Dataset records:
● ● ●

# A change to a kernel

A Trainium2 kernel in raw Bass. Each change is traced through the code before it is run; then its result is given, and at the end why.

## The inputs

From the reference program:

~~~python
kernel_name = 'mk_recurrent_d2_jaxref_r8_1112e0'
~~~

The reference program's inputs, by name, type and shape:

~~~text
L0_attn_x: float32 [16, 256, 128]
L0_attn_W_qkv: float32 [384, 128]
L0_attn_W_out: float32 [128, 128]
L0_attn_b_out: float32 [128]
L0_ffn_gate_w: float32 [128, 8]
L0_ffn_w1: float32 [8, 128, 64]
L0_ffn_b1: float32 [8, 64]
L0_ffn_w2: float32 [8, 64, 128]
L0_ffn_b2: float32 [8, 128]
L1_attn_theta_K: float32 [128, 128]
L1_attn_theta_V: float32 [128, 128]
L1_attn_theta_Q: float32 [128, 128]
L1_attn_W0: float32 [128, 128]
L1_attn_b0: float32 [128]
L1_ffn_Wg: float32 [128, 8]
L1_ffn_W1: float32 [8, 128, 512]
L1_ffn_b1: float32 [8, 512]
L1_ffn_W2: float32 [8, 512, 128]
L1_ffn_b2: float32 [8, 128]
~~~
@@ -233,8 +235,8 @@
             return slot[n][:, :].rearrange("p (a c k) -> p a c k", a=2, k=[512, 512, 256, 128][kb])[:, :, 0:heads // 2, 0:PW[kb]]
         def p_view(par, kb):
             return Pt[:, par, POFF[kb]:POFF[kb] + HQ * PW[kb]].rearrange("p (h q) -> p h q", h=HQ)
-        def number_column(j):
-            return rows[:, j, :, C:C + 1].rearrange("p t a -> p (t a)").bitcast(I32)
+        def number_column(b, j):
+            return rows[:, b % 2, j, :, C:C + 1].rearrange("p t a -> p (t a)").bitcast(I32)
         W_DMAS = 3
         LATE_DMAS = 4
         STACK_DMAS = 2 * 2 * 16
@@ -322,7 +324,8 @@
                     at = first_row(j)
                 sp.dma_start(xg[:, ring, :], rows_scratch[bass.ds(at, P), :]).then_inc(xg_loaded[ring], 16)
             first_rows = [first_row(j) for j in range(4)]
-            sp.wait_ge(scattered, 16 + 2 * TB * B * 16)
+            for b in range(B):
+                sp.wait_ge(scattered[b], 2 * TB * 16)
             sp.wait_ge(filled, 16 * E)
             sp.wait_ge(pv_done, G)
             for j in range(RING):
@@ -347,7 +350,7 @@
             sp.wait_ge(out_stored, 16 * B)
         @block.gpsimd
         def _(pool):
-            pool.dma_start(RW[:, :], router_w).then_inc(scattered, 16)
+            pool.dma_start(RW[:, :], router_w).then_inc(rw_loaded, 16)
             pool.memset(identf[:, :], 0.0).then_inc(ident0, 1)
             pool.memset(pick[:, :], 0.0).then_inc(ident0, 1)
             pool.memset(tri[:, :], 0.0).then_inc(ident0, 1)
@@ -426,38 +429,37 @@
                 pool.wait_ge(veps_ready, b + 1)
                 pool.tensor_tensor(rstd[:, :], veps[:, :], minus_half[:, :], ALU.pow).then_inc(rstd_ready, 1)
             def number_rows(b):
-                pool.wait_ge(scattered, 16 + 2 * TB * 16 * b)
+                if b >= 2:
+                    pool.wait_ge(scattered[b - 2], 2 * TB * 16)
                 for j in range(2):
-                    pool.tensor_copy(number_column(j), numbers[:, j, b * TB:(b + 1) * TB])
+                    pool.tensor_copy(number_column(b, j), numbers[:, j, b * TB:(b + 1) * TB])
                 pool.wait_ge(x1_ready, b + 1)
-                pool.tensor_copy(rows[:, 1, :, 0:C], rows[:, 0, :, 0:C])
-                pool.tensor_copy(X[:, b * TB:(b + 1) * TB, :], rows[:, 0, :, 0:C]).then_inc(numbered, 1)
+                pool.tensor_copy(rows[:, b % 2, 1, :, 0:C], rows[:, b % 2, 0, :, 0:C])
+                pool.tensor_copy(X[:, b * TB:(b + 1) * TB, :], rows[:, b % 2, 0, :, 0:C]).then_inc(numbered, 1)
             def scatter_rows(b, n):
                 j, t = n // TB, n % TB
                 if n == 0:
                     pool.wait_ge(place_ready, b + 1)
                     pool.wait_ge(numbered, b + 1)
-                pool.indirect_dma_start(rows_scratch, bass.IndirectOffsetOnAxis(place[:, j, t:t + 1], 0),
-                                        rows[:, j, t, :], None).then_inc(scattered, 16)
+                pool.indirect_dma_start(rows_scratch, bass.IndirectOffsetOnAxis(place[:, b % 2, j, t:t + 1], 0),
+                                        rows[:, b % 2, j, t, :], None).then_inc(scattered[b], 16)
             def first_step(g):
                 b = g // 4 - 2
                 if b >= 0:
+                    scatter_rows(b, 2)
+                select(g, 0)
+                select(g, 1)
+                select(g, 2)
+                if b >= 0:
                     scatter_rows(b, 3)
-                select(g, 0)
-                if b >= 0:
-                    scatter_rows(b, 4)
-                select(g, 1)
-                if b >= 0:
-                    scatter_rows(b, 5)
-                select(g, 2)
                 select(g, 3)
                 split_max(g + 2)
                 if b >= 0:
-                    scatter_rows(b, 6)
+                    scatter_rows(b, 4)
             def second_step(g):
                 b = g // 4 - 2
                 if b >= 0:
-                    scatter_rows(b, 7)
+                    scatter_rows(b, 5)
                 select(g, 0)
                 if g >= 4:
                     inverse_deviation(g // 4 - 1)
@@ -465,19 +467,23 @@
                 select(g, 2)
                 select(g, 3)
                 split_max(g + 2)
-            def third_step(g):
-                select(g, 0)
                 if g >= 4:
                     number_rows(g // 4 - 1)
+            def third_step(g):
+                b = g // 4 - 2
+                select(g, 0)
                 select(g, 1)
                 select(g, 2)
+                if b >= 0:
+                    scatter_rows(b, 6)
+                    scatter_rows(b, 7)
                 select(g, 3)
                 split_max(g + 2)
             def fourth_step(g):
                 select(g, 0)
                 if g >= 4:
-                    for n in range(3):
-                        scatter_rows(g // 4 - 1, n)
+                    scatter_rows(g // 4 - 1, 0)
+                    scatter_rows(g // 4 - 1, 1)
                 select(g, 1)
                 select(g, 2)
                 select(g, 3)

● ● ●

Your objective >> Exactly as given, restate all the lines above.

Written reply >>
# A change to a kernel

A Trainium2 kernel in raw Bass. Each change is traced through the code before it is run; then its result is given, and at the end why.

## The inputs

From the reference program:

~~~python
kernel_name = 'mk_recurrent_d2_jaxref_r8_1112e0'
~~~

The reference program's inputs, by name, type and shape:

~~~text
L0_attn_x: float32 [16, 256, 128]
L0_attn_W_qkv: float32 [384, 128]
L0_attn_W_out: float32 [128, 128]
L0_attn_b_out: float32 [128]
L0_ffn_gate_w: float32 [128, 8]
L0_ffn_w1: float32 [8, 128, 64]
L0_ffn_b1: float32 [8, 64]
L0_ffn_w2: float32 [8, 64, 128]
L0_ffn_b2: float32 [8, 128]
L1_attn_theta_K: float32 [128, 128]
L1_attn_theta_V: float32 [128, 128]
L1_attn_theta_Q: float32 [128, 128]
L1_attn_W0: float32 [128, 128]
L1_attn_b0: float32 [128]
L1_ffn_Wg: float32 [128, 8]
L1_ffn_W1: float32 [8, 128, 512]
L1_ffn_b1: float32 [8, 512]
L1_ffn_W2: float32 [8, 512, 128]
L1_ffn_b2: float32 [8, 128]
~~~
@@ -233,8 +235,8 @@
             return slot[n][:, :].rearrange("p (a c k) -> p a c k", a=2, k=[512, 512, 256, 128][kb])[:, :, 0:heads // 2, 0:PW[kb]]
         def p_view(par, kb):
             return Pt[:, par, POFF[kb]:POFF[kb] + HQ * PW[kb]].rearrange("p (h q) -> p h q", h=HQ)
-        def number_column(j):
-            return rows[:, j, :, C:C + 1].rearrange("p t a -> p (t a)").bitcast(I32)
+        def number_column(b, j):
+            return rows[:, b % 2, j, :, C:C + 1].rearrange("p t a -> p (t a)").bitcast(I32)
         W_DMAS = 3
         LATE_DMAS = 4
         STACK_DMAS = 2 * 2 * 16
@@ -322,7 +324,8 @@
                     at = first_row(j)
                 sp.dma_start(xg[:, ring, :], rows_scratch[bass.ds(at, P), :]).then_inc(xg_loaded[ring], 16)
             first_rows = [first_row(j) for j in range(4)]
-            sp.wait_ge(scattered, 16 + 2 * TB * B * 16)
+            for b in range(B):
+                sp.wait_ge(scattered[b], 2 * TB * 16)
             sp.wait_ge(filled, 16 * E)
             sp.wait_ge(pv_done, G)
             for j in range(RING):
@@ -347,7 +350,7 @@
             sp.wait_ge(out_stored, 16 * B)
         @block.gpsimd
         def _(pool):
-            pool.dma_start(RW[:, :], router_w).then_inc(scattered, 16)
+            pool.dma_start(RW[:, :], router_w).then_inc(rw_loaded, 16)
             pool.memset(identf[:, :], 0.0).then_inc(ident0, 1)
             pool.memset(pick[:, :], 0.0).then_inc(ident0, 1)
             pool.memset(tri[:, :], 0.0).then_inc(ident0, 1)
@@ -426,38 +429,37 @@
                 pool.wait_ge(veps_ready, b + 1)
                 pool.tensor_tensor(rstd[:, :], veps[:, :], minus_half[:, :], ALU.pow).then_inc(rstd_ready, 1)
             def number_rows(b):
-                pool.wait_ge(scattered, 16 + 2 * TB * 16 * b)
+                if b >= 2:
+                    pool.wait_ge(scattered[b - 2], 2 * TB * 16)
                 for j in range(2):
-                    pool.tensor_copy(number_column(j), numbers[:, j, b * TB:(b + 1) * TB])
+                    pool.tensor_copy(number_column(b, j), numbers[:, j, b * TB:(b + 1) * TB])
                 pool.wait_ge(x1_ready, b + 1)
-                pool.tensor_copy(rows[:, 1, :, 0:C], rows[:, 0, :, 0:C])
-                pool.tensor_copy(X[:, b * TB:(b + 1) * TB, :], rows[:, 0, :, 0:C]).then_inc(numbered, 1)
+                pool.tensor_copy(rows[:, b % 2, 1, :, 0:C], rows[:, b % 2, 0, :, 0:C])
+                pool.tensor_copy(X[:, b * TB:(b + 1) * TB, :], rows[:, b % 2, 0, :, 0:C]).then_inc(numbered, 1)
             def scatter_rows(b, n):
                 j, t = n // TB, n % TB
                 if n == 0:
                     pool.wait_ge(place_ready, b + 1)
                     pool.wait_ge(numbered, b + 1)
-                pool.indirect_dma_start(rows_scratch, bass.IndirectOffsetOnAxis(place[:, j, t:t + 1], 0),
-                                        rows[:, j, t, :], None).then_inc(scattered, 16)
+                pool.indirect_dma_start(rows_scratch, bass.IndirectOffsetOnAxis(place[:, b % 2, j, t:t + 1], 0),
+                                        rows[:, b % 2, j, t, :], None).then_inc(scattered[b], 16)
             def first_step(g):
                 b = g // 4 - 2
                 if b >= 0:
+                    scatter_rows(b, 2)
+                select(g, 0)
+                select(g, 1)
+                select(g, 2)
+                if b >= 0:
                     scatter_rows(b, 3)
-                select(g, 0)
-                if b >= 0:
-                    scatter_rows(b, 4)
-                select(g, 1)
-                if b >= 0:
-                    scatter_rows(b, 5)
-                select(g, 2)
                 select(g, 3)
                 split_max(g + 2)
                 if b >= 0:
-                    scatter_rows(b, 6)
+                    scatter_rows(b, 4)
             def second_step(g):
                 b = g // 4 - 2
                 if b >= 0:
-                    scatter_rows(b, 7)
+                    scatter_rows(b, 5)
                 select(g, 0)
                 if g >= 4:
                     inverse_deviation(g // 4 - 1)
@@ -465,19 +467,23 @@
                 select(g, 2)
                 select(g, 3)
                 split_max(g + 2)
-            def third_step(g):
-                select(g, 0)
                 if g >= 4:
                     number_rows(g // 4 - 1)
+            def third_step(g):
+                b = g // 4 - 2
+                select(g, 0)
                 select(g, 1)
                 select(g, 2)
+                if b >= 0:
+                    scatter_rows(b, 6)
+                    scatter_rows(b, 7)
                 select(g, 3)
                 split_max(g + 2)
             def fourth_step(g):
                 select(g, 0)
                 if g >= 4:
-                    for n in range(3):
-                        scatter_rows(g // 4 - 1, n)
+                    scatter_rows(g // 4 - 1, 0)
+                    scatter_rows(g // 4 - 1, 1)
                 select(g, 1)
                 select(g, 2)
                 select(g, 3)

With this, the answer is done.